WHAT IS EXPECTED: Give only the number of lines in the records that include the string "lower".

....

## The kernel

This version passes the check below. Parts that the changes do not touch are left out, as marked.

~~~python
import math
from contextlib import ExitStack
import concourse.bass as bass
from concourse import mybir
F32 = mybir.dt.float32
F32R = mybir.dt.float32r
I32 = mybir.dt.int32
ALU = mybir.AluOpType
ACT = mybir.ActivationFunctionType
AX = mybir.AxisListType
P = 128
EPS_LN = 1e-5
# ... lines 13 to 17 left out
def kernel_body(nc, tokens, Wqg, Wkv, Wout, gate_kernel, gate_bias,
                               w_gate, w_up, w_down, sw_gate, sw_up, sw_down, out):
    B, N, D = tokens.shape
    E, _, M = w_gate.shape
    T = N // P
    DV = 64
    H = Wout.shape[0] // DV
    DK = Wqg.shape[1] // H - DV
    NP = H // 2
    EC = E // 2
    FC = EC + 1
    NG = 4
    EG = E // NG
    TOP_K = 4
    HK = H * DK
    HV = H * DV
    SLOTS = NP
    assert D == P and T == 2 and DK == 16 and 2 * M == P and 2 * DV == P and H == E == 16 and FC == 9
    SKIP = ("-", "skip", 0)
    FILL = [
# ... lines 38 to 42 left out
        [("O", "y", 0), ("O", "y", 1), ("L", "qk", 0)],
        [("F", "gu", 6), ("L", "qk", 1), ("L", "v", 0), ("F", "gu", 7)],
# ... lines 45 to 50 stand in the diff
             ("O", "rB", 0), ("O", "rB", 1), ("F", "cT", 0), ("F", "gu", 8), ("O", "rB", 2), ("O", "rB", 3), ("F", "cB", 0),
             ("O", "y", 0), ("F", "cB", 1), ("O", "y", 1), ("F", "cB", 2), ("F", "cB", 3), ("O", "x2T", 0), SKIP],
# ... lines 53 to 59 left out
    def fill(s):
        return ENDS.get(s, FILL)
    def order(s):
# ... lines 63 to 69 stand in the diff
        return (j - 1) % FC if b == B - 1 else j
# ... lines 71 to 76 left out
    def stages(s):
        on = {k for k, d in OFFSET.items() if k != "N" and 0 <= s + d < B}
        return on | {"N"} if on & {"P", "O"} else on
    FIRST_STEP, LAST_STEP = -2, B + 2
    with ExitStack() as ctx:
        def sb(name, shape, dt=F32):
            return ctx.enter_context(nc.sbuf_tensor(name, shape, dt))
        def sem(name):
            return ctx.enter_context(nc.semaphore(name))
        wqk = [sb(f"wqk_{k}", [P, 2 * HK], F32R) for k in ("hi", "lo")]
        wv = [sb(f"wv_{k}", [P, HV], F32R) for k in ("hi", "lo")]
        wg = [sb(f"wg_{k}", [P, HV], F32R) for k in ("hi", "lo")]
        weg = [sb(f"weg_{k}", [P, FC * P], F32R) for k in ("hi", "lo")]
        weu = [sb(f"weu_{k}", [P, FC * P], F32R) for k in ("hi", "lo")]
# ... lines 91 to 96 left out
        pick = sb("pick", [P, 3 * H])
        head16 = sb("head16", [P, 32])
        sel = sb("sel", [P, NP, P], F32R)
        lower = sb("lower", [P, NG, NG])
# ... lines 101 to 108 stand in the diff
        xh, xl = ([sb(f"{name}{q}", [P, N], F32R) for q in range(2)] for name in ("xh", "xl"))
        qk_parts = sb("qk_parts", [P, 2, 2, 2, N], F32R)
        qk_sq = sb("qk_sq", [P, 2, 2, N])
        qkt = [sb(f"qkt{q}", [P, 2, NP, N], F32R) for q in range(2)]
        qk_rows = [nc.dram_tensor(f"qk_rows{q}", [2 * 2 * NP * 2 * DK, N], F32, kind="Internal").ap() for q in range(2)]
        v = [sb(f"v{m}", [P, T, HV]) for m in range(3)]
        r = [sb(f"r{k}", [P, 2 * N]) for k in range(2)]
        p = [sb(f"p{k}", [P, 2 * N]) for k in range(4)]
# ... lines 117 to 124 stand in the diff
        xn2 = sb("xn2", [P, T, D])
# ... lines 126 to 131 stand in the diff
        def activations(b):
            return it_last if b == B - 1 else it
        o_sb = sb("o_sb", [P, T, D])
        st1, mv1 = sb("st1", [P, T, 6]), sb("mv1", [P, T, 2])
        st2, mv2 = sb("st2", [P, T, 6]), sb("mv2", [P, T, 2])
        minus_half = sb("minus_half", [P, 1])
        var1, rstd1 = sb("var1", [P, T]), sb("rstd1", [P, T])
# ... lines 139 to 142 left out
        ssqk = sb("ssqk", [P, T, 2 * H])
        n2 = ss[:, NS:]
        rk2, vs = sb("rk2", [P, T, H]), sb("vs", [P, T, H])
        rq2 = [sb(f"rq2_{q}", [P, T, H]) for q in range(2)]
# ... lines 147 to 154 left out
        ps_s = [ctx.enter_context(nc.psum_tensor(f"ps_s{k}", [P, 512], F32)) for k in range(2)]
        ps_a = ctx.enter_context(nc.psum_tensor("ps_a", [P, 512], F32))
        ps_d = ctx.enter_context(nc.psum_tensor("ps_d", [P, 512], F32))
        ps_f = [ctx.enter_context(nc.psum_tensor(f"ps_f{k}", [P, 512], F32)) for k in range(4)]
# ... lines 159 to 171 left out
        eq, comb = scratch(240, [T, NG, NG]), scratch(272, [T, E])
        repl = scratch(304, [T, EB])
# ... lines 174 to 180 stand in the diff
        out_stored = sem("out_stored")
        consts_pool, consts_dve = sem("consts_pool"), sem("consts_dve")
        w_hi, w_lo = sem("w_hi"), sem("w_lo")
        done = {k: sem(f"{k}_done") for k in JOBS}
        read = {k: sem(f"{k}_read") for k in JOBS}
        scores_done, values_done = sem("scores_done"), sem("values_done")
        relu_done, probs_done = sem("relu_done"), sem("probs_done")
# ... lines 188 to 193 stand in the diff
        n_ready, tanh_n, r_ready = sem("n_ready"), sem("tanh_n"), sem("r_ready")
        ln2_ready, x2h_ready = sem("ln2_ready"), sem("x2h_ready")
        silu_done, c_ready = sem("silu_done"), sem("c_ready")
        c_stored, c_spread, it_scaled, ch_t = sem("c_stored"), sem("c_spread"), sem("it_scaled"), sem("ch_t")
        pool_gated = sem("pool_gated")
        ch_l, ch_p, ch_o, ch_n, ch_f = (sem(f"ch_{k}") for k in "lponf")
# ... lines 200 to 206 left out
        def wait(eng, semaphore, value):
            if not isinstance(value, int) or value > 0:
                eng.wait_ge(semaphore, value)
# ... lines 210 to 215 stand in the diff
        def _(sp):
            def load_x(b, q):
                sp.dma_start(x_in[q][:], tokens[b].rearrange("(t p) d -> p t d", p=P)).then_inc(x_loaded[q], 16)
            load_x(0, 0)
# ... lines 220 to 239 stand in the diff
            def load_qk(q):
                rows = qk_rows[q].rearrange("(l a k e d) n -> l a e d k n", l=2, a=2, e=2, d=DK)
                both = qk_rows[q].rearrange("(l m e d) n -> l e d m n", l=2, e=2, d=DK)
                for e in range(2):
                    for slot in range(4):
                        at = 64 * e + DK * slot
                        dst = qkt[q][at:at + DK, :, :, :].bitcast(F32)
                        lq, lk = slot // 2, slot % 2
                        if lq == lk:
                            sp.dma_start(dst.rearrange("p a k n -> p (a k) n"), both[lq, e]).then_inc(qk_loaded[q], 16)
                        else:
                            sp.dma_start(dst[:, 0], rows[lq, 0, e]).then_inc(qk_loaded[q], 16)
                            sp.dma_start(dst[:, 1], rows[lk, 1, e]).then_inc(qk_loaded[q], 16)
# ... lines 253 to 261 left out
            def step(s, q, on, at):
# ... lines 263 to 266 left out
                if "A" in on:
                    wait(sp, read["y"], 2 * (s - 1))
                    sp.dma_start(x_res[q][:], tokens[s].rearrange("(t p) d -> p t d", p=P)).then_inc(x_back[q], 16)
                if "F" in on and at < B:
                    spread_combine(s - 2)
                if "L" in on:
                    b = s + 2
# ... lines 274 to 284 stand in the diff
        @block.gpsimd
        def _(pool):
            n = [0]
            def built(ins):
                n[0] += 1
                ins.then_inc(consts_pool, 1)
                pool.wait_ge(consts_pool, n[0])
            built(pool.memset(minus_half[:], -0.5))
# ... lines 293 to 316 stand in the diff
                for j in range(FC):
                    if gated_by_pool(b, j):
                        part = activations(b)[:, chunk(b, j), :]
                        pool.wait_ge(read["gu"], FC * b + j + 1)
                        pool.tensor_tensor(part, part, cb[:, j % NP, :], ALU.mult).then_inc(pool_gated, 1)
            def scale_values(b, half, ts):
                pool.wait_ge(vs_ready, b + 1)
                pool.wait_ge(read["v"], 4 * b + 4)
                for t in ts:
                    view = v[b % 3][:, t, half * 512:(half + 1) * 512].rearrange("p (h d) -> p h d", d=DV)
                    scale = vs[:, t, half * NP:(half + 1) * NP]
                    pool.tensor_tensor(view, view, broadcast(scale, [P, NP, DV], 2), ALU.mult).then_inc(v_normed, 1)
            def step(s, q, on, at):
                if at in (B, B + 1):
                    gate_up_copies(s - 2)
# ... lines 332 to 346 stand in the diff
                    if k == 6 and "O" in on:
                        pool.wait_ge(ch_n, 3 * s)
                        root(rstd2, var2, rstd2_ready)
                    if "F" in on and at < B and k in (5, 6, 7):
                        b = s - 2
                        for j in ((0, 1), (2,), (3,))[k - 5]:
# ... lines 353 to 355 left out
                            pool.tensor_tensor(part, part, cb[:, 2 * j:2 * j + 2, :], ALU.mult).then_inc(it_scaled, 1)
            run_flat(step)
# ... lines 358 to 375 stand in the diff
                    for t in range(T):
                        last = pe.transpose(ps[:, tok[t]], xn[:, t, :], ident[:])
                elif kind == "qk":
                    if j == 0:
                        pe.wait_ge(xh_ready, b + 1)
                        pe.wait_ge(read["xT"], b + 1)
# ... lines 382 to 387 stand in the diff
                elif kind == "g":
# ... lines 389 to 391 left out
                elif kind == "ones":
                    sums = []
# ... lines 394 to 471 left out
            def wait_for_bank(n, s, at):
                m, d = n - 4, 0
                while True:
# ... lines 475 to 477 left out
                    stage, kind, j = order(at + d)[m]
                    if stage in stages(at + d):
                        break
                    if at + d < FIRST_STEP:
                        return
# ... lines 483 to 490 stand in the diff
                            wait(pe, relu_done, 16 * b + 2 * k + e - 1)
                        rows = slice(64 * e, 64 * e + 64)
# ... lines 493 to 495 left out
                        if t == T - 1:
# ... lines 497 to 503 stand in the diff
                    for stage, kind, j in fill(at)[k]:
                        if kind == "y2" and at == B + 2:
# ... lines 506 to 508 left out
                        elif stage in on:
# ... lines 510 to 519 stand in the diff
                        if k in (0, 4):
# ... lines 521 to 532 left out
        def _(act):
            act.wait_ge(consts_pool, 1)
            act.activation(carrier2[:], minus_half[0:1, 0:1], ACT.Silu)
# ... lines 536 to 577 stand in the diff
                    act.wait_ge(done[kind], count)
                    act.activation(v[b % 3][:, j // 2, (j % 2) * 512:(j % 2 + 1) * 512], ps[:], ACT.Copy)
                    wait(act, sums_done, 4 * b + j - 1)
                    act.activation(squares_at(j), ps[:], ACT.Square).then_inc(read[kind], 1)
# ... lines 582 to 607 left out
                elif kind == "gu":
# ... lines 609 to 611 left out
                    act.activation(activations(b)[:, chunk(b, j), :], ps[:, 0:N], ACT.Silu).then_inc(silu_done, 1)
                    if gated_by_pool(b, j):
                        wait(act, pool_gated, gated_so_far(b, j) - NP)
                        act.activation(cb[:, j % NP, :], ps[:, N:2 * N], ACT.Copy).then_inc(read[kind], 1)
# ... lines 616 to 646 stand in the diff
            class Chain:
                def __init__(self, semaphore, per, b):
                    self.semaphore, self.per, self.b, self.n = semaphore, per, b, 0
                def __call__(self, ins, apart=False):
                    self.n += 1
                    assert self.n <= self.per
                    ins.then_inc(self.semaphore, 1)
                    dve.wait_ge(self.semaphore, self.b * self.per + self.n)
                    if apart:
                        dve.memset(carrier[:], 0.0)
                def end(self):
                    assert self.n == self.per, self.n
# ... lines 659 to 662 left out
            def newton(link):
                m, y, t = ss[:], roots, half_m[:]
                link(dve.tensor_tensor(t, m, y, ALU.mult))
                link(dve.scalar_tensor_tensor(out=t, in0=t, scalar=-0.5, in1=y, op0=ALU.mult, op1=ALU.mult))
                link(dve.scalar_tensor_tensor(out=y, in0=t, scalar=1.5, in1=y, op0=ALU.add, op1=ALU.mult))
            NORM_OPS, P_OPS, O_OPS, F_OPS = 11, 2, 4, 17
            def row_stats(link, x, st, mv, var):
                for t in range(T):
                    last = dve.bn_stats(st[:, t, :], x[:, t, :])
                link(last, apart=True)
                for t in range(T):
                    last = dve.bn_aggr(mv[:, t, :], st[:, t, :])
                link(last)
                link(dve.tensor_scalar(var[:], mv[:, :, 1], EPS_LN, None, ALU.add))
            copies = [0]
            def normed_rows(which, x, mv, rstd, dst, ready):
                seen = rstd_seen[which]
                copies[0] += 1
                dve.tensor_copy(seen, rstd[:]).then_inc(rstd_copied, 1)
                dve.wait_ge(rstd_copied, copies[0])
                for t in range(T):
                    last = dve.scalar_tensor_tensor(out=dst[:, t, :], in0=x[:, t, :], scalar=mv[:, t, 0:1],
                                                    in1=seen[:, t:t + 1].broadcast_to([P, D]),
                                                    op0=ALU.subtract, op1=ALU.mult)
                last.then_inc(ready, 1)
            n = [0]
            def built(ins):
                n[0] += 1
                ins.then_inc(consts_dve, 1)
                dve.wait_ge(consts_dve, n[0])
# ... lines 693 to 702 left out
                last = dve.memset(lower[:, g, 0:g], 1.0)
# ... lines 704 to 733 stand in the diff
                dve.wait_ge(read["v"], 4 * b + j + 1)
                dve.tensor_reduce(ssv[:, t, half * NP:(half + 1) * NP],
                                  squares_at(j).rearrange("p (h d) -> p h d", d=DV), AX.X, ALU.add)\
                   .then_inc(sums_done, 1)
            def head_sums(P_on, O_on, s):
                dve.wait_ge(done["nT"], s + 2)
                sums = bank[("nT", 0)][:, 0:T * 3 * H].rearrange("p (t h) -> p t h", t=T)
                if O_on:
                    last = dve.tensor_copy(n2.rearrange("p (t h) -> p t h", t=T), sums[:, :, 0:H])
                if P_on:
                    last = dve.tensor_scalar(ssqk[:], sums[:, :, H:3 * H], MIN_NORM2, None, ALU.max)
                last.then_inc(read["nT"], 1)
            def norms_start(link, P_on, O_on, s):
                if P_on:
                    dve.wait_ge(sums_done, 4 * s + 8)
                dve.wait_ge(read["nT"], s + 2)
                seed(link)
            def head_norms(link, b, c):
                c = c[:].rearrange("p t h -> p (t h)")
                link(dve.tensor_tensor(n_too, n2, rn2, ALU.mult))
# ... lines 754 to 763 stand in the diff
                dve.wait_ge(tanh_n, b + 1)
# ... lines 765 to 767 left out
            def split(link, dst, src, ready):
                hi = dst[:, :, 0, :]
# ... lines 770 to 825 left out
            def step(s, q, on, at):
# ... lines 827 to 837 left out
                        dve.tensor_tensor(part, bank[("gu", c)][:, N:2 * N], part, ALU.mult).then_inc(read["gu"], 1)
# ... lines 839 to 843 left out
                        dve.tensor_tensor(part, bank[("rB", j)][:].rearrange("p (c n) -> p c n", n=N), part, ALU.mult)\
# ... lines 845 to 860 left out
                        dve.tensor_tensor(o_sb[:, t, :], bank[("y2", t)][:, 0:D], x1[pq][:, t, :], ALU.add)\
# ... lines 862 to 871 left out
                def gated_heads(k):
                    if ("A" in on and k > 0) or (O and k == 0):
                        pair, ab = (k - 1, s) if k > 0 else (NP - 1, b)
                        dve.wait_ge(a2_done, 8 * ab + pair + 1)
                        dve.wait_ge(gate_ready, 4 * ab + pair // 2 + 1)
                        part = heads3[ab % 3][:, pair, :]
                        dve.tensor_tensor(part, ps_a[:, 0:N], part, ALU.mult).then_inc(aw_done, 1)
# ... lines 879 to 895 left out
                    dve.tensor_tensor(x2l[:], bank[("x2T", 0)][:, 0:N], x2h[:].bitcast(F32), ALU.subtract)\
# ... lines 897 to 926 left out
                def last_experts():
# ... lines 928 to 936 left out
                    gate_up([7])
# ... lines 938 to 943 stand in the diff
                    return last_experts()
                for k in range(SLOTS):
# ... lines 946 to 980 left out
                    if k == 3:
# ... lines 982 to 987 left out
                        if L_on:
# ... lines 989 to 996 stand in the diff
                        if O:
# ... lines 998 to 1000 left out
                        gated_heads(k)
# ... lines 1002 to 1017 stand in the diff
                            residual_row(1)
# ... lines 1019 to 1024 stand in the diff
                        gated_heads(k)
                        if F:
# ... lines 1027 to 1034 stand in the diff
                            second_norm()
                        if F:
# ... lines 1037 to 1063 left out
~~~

....

EXERCISE RESULT: 2